Computational detection, characterization, and clustering of microglial cells in a mouse model of fat-induced postprandial hypothalamic inflammation

Abstract

Obesity is associated with brain inflammation, glial reactivity, and immune cells infiltration. Studies in rodents have shown that glial reactivity occurs within 24 h of high-fat diet (HFD) consumption, long before obesity development, and takes place mainly in the hypothalamus (HT), a crucial brain structure for controlling body weight. Understanding more precisely the kinetics of glial activation of two major brain cells (astrocytes and microglia) and their impact on eating behavior could prevent obesity and offer new prospects for therapeutic treatments. To understand the mechanisms pertaining to obesity-related neuroinflammation, we developed a fully automated algorithm, NutriMorph. Although some algorithms were developed in the past decade to detect and segment cells, they are highly specific, not fully automatic, and do not provide the desired morphological analysis. Our algorithm copes with these issues and performs the analysis of cells images (here, microglia of the hypothalamic arcuate nucleus), and the morphological clustering of these cells through statistical analysis and machine learning.

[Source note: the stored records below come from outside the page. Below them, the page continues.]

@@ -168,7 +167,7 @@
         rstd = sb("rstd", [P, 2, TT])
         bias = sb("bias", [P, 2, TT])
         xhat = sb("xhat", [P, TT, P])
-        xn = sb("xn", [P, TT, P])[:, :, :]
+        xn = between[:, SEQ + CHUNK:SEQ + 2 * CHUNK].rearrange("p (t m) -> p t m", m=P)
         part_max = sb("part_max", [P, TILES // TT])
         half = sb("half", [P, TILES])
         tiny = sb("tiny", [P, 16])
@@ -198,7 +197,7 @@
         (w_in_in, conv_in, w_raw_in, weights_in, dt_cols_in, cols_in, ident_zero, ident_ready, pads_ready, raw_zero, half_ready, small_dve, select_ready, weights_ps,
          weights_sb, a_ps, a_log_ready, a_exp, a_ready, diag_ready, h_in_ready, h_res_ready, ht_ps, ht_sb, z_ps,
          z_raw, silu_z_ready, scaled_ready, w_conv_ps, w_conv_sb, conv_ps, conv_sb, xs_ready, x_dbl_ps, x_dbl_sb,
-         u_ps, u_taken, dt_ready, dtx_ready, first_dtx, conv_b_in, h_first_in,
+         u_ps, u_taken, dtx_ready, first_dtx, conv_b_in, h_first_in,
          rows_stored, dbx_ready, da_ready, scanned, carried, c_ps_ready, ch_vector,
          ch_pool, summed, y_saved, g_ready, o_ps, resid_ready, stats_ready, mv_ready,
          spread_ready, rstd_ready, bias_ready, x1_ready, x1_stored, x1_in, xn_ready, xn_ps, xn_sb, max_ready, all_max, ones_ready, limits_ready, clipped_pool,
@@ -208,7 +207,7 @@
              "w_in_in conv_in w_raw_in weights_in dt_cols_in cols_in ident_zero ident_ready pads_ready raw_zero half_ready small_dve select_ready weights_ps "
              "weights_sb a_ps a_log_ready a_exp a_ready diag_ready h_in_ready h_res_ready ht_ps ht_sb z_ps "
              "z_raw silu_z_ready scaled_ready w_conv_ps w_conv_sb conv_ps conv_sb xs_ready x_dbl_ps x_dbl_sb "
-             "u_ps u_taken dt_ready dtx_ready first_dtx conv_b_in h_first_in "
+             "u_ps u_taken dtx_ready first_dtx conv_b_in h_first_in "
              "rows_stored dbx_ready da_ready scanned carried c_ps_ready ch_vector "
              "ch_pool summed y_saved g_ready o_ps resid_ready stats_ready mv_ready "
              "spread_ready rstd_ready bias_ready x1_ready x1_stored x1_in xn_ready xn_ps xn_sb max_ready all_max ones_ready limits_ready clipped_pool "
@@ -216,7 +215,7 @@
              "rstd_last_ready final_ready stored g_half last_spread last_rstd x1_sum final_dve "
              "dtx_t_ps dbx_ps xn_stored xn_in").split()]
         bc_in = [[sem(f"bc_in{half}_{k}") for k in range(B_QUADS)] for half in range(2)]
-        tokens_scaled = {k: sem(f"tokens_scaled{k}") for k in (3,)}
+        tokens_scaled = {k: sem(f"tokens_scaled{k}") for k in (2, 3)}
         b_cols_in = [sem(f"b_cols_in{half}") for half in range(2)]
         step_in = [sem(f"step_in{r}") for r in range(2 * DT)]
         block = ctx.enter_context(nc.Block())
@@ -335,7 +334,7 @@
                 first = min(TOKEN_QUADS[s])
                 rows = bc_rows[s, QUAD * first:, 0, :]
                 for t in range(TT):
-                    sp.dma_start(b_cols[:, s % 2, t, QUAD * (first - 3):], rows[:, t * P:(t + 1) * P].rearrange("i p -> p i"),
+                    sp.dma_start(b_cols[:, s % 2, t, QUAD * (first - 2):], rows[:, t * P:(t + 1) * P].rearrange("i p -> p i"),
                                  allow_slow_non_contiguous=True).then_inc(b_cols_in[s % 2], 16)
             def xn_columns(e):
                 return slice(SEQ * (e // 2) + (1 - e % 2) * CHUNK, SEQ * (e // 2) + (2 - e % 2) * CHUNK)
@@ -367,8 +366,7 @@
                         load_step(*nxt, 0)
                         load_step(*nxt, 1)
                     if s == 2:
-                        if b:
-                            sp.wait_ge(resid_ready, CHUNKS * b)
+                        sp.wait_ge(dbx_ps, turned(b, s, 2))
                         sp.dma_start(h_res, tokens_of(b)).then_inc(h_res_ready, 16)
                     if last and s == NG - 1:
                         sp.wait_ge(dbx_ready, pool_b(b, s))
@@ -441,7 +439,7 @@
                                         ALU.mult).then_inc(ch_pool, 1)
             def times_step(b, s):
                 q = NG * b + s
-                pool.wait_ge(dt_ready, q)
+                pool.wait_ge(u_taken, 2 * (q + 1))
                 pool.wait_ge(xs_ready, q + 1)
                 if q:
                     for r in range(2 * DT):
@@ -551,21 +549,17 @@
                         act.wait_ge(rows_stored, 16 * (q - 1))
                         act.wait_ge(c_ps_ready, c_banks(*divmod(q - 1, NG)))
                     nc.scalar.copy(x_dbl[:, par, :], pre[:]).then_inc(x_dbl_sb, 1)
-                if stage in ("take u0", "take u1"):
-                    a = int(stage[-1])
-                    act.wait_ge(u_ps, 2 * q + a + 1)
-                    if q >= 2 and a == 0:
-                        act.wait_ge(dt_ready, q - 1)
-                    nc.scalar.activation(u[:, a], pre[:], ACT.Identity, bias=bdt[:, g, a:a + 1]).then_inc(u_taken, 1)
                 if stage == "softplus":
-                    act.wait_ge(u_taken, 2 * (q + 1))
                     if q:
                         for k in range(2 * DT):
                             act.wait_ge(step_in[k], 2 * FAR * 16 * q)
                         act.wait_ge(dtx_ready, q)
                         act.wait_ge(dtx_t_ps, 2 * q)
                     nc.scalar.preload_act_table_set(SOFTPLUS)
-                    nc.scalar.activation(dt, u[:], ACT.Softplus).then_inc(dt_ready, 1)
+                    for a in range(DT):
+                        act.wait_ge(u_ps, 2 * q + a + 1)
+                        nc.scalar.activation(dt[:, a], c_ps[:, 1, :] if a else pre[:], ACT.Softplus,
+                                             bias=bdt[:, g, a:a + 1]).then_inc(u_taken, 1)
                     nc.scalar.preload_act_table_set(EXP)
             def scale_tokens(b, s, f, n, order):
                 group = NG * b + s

Using the k-Means algorithm, it clusters the microglia of the control condition (healthy mice) and the different states of neuroinflammation induced by high-fat diets (obese mice) into subpopulations. This paper is an extension and re-analysis of a first published paper showing that microglial reactivity can already be seen after few hours of high-fat diet (Cansell et al., 2021 [5]). Thanks to NutriMorph algorithm, we unravel the presence of different hypothalamic microglial subpopulations (based on morphology) subject to proportion changes in response to already few hours of high-fat diet in mice.